Riflessioni e dettagli sull'insegnamento del tiro

Nella seconda e ultima parte del percorso sulla cura dei dettagli nell'insegnamento dei fondamentali offensivi parliamo di tecnica di tiro.
Riflessioni e dettagli sull'insegnamento del tiro

Questo articolo è strettamente collegato alla prima parte che potete trovare qui.

In questa ultima parte, parlando dei dettagli riferiti alla tecnica di tiro prenderò spunto da una importante ed interessante lezione tenuta da coach Federico Danna all’interno del progetto 914: uno studio che fa riflettere, che mette in discussione, in un certo senso, quello che crediamo certo nel nostro insegnamento mediante l’osservazione del comportamento dei giocatori sul campo.

Parto facendo riferimento ad un clinic di alcuni anni fa che potete trovare online di Giampiero Ticchi ed Adam Filippi, questi ultimi iniziarono a mettere in discussione alcuni dogmi legati al gesto tecnico del tiro.

Coach Ticchi in particolare faceva riferimento nella lezione alla necessità per un giocatore di eseguire il tiro partendo da una posizione comoda.
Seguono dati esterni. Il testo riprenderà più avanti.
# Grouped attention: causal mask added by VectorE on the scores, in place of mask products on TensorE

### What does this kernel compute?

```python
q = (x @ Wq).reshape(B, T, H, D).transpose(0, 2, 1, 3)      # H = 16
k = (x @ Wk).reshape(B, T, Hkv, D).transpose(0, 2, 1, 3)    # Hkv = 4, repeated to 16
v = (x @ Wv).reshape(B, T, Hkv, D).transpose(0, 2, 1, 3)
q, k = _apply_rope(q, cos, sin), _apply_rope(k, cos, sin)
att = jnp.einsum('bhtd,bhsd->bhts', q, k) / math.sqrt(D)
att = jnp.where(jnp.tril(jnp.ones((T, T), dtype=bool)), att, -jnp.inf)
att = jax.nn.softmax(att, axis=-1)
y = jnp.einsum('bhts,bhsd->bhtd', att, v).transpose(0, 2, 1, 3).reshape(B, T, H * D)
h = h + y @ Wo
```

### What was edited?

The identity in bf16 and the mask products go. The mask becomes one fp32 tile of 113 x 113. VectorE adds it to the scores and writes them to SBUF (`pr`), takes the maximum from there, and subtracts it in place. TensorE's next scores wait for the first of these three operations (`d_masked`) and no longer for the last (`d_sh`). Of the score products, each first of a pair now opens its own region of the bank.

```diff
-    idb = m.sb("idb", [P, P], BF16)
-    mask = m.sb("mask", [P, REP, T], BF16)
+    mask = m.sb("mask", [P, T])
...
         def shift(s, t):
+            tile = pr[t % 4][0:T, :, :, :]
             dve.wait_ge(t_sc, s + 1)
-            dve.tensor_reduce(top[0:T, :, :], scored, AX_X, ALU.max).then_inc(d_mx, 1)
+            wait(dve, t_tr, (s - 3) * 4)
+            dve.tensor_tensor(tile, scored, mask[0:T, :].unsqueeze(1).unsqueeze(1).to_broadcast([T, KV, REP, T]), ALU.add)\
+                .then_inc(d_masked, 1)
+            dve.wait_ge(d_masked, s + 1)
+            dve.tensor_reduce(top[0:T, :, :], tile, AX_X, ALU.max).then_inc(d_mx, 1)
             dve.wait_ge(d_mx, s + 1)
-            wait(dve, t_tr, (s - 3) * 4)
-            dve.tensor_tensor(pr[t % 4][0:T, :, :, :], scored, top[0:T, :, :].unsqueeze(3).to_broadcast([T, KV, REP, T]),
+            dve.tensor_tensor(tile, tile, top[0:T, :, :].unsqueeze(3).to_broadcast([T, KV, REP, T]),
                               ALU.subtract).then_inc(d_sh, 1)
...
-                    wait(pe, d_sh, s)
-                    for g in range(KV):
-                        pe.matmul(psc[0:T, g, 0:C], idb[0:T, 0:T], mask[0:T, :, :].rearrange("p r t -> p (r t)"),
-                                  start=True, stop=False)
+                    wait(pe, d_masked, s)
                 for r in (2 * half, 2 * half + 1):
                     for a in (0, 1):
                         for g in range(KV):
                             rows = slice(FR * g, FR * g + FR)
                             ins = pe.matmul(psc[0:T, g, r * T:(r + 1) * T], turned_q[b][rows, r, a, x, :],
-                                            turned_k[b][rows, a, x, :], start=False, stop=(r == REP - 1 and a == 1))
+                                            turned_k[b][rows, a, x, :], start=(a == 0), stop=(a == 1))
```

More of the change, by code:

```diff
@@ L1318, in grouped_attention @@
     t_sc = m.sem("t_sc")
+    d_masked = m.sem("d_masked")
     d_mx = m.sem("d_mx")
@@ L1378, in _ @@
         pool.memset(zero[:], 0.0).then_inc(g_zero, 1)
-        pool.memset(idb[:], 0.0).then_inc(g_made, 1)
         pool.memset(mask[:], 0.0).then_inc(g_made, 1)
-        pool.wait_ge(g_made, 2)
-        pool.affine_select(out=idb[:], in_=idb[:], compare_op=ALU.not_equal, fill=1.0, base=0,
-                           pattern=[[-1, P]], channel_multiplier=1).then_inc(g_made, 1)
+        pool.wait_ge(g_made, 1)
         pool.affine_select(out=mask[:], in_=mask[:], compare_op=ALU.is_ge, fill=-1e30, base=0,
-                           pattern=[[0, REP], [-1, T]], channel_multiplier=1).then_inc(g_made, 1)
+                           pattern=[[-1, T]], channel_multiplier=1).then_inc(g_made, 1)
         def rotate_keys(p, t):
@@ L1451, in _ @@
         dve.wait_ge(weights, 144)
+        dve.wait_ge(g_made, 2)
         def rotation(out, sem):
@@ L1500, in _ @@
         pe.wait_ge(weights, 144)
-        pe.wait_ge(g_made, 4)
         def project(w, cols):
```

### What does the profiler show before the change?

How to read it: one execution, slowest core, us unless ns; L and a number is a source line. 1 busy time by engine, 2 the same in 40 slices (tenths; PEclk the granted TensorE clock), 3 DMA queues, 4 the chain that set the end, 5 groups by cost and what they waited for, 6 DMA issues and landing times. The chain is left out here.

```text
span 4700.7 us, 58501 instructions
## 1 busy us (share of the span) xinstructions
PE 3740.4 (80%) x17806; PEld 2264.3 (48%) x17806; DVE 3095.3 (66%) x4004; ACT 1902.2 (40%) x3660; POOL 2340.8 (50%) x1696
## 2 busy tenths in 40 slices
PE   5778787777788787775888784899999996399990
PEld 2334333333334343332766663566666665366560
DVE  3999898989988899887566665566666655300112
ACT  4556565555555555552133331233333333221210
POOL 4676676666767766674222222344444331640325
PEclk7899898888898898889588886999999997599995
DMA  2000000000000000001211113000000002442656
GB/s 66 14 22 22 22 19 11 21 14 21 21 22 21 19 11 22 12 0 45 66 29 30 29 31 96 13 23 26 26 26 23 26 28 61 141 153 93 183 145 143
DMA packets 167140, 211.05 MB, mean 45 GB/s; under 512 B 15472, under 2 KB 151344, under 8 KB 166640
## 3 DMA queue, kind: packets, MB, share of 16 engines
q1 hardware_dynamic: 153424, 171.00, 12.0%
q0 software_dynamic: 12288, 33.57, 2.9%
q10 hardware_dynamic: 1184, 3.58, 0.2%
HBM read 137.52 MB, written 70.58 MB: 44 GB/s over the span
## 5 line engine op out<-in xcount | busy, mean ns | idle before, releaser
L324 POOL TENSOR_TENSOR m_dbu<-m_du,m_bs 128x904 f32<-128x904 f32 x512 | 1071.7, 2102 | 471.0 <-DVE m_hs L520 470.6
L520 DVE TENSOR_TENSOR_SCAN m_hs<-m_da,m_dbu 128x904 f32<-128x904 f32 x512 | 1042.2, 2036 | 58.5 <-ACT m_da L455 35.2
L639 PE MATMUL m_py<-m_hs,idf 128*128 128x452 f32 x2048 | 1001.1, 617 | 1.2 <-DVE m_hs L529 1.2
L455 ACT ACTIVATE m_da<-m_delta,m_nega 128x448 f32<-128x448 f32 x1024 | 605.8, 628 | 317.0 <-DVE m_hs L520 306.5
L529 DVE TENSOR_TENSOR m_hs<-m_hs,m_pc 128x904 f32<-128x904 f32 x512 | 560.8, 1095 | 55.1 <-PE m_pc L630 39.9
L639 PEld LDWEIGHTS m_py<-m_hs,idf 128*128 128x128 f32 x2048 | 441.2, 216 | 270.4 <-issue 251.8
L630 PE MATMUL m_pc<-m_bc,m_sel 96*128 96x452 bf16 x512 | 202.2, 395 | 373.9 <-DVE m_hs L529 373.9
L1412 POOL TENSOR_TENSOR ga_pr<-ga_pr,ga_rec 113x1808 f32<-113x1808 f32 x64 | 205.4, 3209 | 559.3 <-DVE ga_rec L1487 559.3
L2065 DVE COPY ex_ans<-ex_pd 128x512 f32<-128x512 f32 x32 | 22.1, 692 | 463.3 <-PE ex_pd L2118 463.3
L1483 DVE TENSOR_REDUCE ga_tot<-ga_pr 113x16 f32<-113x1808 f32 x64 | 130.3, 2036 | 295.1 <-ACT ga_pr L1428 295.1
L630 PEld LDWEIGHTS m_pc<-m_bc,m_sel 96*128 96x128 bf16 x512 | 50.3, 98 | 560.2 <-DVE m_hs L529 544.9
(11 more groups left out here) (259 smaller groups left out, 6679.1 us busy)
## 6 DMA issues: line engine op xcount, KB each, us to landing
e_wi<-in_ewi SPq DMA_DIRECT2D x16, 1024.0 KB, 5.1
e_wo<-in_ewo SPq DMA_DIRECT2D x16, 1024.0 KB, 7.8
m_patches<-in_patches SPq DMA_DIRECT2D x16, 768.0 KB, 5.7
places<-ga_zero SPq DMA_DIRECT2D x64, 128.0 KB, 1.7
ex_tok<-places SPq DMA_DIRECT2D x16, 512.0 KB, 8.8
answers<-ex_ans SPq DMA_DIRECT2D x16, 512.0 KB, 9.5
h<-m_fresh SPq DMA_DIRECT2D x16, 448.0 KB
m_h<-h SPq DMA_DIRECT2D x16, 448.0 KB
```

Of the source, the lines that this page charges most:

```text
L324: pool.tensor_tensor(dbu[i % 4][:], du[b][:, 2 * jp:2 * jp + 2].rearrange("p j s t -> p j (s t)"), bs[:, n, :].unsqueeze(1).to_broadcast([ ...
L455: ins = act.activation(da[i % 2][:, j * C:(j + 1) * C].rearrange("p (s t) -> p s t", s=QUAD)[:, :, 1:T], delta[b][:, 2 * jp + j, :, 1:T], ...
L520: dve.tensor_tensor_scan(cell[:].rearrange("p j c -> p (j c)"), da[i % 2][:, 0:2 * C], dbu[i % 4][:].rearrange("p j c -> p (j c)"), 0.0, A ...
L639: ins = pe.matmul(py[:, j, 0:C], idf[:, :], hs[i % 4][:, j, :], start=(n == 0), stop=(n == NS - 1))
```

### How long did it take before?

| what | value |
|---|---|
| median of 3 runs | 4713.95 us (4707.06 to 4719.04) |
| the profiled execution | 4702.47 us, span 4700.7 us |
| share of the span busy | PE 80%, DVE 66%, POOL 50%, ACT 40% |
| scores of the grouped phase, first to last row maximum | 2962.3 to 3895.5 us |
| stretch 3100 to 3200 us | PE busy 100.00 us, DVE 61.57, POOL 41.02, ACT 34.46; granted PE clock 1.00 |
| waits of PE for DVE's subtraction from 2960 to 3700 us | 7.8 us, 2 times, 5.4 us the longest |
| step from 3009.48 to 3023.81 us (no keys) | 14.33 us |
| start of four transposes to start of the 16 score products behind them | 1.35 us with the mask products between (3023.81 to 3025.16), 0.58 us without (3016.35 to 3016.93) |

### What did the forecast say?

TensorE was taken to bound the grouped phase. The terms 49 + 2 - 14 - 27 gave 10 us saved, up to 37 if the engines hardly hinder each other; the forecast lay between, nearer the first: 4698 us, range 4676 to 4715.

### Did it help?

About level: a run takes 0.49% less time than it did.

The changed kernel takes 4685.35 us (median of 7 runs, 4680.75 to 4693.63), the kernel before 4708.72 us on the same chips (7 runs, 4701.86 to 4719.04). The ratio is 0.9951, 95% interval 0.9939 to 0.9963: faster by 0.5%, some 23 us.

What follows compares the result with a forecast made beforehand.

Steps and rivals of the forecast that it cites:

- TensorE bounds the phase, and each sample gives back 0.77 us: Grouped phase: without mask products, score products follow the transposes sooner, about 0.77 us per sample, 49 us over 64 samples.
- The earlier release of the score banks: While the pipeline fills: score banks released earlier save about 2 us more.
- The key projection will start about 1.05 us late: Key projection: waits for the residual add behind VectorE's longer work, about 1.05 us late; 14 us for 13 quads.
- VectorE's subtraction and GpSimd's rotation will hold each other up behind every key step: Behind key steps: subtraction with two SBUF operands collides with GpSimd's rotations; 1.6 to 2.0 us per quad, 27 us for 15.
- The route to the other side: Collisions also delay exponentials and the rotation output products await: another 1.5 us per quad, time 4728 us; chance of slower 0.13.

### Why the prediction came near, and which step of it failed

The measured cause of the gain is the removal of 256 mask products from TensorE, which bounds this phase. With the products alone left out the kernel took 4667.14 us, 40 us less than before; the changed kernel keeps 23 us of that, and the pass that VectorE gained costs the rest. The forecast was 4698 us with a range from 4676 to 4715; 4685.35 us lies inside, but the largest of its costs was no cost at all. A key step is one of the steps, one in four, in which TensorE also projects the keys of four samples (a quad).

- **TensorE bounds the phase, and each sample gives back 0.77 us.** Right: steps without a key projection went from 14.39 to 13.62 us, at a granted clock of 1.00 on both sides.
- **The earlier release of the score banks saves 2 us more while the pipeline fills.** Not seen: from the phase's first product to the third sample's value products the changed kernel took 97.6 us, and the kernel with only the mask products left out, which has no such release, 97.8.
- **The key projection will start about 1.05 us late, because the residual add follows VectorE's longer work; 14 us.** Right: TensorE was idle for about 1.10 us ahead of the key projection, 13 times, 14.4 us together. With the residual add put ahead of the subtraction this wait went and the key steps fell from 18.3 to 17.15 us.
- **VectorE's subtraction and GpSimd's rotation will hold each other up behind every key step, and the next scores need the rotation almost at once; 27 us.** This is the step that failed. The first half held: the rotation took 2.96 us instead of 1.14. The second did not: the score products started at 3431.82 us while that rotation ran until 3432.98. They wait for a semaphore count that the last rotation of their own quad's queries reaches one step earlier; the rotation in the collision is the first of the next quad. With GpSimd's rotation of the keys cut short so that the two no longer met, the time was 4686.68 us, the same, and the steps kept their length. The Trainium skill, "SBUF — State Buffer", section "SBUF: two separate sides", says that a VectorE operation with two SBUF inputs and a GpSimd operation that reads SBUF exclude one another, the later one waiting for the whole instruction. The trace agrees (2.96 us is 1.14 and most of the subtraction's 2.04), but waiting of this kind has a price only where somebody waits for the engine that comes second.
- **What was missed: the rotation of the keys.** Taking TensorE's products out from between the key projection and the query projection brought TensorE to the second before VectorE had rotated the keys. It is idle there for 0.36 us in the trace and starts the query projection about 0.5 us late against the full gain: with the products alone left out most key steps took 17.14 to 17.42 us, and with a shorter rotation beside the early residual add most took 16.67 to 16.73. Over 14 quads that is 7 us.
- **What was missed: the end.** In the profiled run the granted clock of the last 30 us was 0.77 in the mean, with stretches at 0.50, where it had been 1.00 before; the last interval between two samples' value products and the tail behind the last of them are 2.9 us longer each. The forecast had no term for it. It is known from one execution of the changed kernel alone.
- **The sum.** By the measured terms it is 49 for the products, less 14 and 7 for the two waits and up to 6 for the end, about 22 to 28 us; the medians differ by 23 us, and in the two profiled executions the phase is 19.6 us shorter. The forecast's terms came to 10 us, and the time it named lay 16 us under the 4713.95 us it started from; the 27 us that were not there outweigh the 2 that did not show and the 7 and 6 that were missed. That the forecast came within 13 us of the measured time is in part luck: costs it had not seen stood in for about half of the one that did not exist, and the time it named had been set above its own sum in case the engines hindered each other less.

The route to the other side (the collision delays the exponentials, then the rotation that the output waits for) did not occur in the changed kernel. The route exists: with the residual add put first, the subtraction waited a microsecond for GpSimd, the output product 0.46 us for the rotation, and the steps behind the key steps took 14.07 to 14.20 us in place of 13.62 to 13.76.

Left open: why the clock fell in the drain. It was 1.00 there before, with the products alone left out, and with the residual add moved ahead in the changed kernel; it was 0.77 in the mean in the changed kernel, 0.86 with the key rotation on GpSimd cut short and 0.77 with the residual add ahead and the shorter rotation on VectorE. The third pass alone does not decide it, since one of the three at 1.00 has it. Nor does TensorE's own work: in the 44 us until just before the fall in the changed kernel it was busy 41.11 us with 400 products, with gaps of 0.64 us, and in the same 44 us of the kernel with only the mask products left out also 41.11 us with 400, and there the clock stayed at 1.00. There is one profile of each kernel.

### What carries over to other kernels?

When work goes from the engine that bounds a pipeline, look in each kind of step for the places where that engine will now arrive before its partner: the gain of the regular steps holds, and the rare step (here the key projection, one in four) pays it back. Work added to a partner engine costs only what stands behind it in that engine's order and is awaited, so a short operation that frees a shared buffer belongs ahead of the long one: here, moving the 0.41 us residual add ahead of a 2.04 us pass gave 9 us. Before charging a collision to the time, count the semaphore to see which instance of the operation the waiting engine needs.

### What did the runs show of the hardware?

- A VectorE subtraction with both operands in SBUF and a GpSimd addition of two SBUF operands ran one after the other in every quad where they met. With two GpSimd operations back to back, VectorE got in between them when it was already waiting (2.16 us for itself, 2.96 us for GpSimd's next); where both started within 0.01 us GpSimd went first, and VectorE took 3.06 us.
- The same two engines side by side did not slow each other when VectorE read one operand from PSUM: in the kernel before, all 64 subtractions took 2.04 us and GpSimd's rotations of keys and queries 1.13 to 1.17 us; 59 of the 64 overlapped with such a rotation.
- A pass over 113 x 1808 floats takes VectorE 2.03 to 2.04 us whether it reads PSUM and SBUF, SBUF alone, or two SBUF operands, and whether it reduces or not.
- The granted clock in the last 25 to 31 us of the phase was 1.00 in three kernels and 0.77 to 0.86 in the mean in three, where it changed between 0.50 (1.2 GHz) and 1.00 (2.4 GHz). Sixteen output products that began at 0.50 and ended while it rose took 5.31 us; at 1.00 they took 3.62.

Il tiro è un gesto biomeccanico e, per quanto giustamente i libri ne riportino l’ideale teoria, dobbiamo sottolineare come ogni atleta sia fisicamente diverso dall’altro e necessiti di un lavoro individualizzato.

Un altro aspetto che il coach metteva in discussione (o quantomeno su cui proponeva la sua riflessione) era la posizione in cui veniva portata la palla dagli atleti dopo la ricezione. Il suo pensiero derivava dall’osservazione di alcuni tra i migliori tiratori (in quel contesto Ray Allen e Nicolas Mazzarino), legato al fatto che questi campioni abbassassero sempre la palla prima di portarla nuovamente su per tirare. Questo concetto effettivamente mi fece riflettere molto. È pensiero comune infatti che la palla non debba essere abbassata, ma a seguito dell’osservazione del comportamento dei giocatori sul campo dobbiamo necessariamente rilevare che non è così. Il tiratore abbassa la palla per trovare armonia e mettere in linea tutte le forze che producono la spinta successiva. Da qui mi collego alla lezione tenuta da coach Danna: il suo pensiero in linea con quello di coach Ticchi porta addirittura a dare una definizione tecnica di questo movimento con il termine “DIP THE BALL” inteso come abbassare, intingere la palla (Foto 1, 2, 3, 4, 5).

Nella prima foto abbiamo ad esempio la ricezione di un passaggio nella quale Ray Allen abbassa la palla prima di portarla nuovamente su per tirare (le foto 1, 2 sono riprese dalla lezione di coach Danna e le successive della lezione di Ticchi).

Momento della ricezione
Dip the ball

Altro importante dettaglio che potete vedere nella prima immagine sono le gambe che non sono piegate durante la ricezione ma sono semi-flesse (foto 3). Questo consente durante il movimento di Dip di affondare piegando contemporaneamente gli arti inferiori e favorendo una spinta maggiore. Come detto l’obiettivo è la ricerca della massima armonia delle forze in questione, che finiscono insieme nel confluire favorendo le spinte nel gesto.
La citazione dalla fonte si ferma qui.